Market Close: Jan 30 Up
Jan 30th, 2015 by loren
Oil prices soared Friday, achieving their biggest daily percentage gain in two and a half years, yet still wrapped up January with a big loss. Analysts said factors behind oil’s jump on Friday included news of a huge drop in U.S. rig counts as producers respond to oversupply, as well as short covering on the last day of the month.
Light, sweet crude for March delivery on the New York Mercantile Exchange, also known as West Texas Intermediate, settled up by $3.71, or 8.3%, at $48.24 a barrel. It was the largest one-day percentage advance since June 2012, coming just one day after the contract traded below the $44-a-barrel level for the first time in nearly six years. For the week, the U.S. oil benchmark gained 5.8%, leaving it down 9.4% for the month after it earlier showed a double-digit percentage decline for January. WTI has dropped for seven months in a row, and it remains off 55% from its June peak.

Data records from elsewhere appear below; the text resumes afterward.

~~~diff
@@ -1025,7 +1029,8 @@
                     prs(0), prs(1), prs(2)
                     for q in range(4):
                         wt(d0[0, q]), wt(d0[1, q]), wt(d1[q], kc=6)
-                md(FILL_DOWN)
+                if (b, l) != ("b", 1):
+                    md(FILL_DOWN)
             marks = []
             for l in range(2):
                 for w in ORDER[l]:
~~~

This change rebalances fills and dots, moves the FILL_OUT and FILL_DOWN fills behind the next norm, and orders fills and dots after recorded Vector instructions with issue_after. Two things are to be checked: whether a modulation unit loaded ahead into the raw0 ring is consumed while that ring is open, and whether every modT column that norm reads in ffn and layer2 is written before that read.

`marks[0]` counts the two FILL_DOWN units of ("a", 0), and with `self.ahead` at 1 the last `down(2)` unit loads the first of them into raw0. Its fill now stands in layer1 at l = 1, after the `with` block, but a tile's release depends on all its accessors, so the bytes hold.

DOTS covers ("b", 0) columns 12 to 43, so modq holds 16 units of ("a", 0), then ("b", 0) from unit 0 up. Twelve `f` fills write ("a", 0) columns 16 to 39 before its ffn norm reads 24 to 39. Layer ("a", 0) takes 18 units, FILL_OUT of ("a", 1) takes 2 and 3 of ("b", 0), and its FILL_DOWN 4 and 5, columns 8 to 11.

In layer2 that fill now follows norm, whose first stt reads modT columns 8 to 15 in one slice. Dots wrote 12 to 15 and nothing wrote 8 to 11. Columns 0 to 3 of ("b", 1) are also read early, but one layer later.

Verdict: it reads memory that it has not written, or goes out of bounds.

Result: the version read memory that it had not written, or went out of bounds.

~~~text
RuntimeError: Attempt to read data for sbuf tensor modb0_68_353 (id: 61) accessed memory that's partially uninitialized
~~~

The number of U.S. oil-drilling rigs dropped by 94 in the past week, representing the largest one-week decrease since at least 1987, according to data out Friday from oilfield-services firm Baker Hughes. The rig-count news, short covering and technical factors helped drive oil higher Friday, said Phil Flynn, senior market analyst at the Price Futures Group. He said his firm had been keep an eye on the $44-a-barrel level for WTI, and that area — “a big support line” ended up holding this week. “That was probably a final sign to shorts that they better take their money,” Flynn told Market Watch.
In other energy markets, ICE Brent crude, the global oil benchmark, also surged Friday, with the March contract settling up by $3.86, or 7.9%, at $52.99 a barrel. Brent gained 8.6% for the week, but dropped 7.6% for the month.